I have also signed for Booking.com affiliate program:
(link removed as this site doesn't seem to let me put more links)
Unfortunately, again, they limit access, from their answer:
"Please do note that, since there's a high amount of time and cost involved in the XML integration, we are only able to offer the XML integration to a small amount of partners with a high potential."
I did not explore Tripadvisor as they seem only to offer top 10 hotels and only as widgets, but most importantly for me, they wouldn't allow booking through them.
I've checked the hotelbase.org mentioned above, they have very extensive list but not as rich as by Expedia, also they don't seem to have images and don't allow booking either.
I've used the TripAdvisor API before and its suited me well. It returns, per destination, a list of top-rated hotels, along with options to retrieve reviews, photos, nearby restaurants and a couple other useful things.
http://www.tripadvisor.com/help/what_type_of_tripadvisor_content_is_available
From the API page (available API content) :
* Hotel, attraction and restaurant ratings and reviews
* Top 10 lists of hotels, attractions and restaurants in a destination
* Traveler photos of a destination
* Travelers' Choice award badges for hotels and destinations
To expand upon #nstehr's answer, you could also use Yahoo Pipes to facilitate a more granular local search. Go to pipes.yahoo.com and do a search for existing hotel pipes and you'll get the idea..

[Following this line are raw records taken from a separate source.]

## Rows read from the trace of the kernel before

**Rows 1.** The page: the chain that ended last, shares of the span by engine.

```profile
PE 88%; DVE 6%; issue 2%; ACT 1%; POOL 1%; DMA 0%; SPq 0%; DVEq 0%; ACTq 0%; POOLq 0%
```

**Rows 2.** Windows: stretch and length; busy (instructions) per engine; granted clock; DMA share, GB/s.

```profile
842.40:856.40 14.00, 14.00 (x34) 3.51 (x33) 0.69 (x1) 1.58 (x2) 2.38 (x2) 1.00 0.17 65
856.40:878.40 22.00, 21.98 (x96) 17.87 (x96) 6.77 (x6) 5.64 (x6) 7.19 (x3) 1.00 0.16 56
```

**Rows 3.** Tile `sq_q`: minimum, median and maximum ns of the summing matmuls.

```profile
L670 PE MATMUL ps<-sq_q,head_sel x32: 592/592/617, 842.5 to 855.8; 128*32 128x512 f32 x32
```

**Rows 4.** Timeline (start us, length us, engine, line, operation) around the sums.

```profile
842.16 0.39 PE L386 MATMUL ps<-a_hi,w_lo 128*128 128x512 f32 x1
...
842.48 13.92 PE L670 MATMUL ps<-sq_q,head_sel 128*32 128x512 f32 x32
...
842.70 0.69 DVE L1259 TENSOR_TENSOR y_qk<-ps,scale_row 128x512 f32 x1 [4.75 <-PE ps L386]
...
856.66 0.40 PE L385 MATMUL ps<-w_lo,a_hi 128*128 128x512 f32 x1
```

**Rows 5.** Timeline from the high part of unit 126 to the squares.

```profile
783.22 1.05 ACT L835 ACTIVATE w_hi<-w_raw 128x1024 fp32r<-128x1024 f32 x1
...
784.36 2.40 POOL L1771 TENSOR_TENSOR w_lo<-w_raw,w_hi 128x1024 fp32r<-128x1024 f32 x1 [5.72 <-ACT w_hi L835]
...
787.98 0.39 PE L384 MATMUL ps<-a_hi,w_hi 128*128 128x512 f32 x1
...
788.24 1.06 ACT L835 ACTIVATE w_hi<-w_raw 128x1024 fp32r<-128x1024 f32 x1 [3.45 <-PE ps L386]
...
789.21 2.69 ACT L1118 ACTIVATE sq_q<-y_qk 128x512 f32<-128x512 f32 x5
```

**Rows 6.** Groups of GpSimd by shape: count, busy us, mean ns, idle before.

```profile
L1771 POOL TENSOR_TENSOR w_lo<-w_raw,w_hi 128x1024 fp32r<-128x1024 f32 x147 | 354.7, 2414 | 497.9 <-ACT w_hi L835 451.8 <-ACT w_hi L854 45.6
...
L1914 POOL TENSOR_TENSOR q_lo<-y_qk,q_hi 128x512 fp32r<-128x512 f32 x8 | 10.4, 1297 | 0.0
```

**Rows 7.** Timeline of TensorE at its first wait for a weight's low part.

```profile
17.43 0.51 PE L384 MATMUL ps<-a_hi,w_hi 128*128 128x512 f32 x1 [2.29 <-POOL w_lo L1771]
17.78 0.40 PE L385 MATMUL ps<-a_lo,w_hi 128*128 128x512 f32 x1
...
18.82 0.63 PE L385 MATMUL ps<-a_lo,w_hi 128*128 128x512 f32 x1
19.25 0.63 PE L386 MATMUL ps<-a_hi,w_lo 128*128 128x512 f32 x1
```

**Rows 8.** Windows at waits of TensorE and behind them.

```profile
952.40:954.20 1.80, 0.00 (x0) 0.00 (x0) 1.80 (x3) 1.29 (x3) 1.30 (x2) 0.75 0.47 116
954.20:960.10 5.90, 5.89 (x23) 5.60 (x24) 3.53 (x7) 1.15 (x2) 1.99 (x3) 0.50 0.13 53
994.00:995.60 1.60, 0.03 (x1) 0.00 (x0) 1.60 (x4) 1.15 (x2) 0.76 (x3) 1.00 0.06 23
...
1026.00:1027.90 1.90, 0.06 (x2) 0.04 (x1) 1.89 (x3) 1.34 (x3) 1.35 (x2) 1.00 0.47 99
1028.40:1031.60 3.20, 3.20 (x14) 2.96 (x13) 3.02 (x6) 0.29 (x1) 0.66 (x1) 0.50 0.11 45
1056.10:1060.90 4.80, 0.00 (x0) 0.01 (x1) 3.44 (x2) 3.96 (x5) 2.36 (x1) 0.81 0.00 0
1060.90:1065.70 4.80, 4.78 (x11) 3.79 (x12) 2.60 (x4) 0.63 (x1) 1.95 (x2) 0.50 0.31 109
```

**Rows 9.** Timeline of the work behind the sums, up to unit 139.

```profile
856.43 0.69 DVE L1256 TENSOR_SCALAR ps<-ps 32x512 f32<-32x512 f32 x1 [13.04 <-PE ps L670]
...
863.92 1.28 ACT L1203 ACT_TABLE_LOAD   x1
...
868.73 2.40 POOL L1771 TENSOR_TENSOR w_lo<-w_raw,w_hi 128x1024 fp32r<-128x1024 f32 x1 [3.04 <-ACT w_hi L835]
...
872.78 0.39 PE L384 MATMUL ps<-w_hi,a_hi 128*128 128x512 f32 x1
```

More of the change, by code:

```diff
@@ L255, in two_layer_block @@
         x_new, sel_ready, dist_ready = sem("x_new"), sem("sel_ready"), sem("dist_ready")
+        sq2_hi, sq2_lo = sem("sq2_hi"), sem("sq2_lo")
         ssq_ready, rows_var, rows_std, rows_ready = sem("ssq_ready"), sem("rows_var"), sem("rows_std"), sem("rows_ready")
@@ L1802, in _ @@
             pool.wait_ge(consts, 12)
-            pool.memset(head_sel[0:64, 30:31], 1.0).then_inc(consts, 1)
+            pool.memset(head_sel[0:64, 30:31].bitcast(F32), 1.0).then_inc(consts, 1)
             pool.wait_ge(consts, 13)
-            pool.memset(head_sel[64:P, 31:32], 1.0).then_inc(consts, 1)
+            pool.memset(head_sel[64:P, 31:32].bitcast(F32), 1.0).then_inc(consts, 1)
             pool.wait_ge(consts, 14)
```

HotelsCombined has an easy-to-access and useful service to download the data feed files with hotels. Not exactly API, but something you can get, parse and use. Here is how you do it:
Go to http://www.hotelscombined.com/Affiliates.aspx
Register there (no company or bank data is needed)
Open “Data feeds” page
Choose “Standard data feed” -> “Single file” -> “CSV format” (you may get XML as well)
If you are interested in details, you may find the sample Python code to filter CSV file to get hotels for a specific city here:
http://mikhail.io/2012/05/17/api-to-get-the-list-of-hotels/
Update:
Unfortunately, HotelsCombined.com has introduced the new regulations: they've restricted the access to data feeds by default. To get the access, a partner must submit some information on why one needs the data. The HC team will review it and then (maybe) will grant access.
You could probably trying using Yahoo or Google's APIs. They are generic, but by specifying the right set of parameters, you could probably narrow down the results to just hotels. Check out Yahoo's Local Search API and Google's Local Search API
Check out api.hotelsbase.org - its a free xml hotel api
No images as of yet though
Try Tixik.com and their API there. They have a very different data that big players, really good coverage mostly in Europe and good API conditions.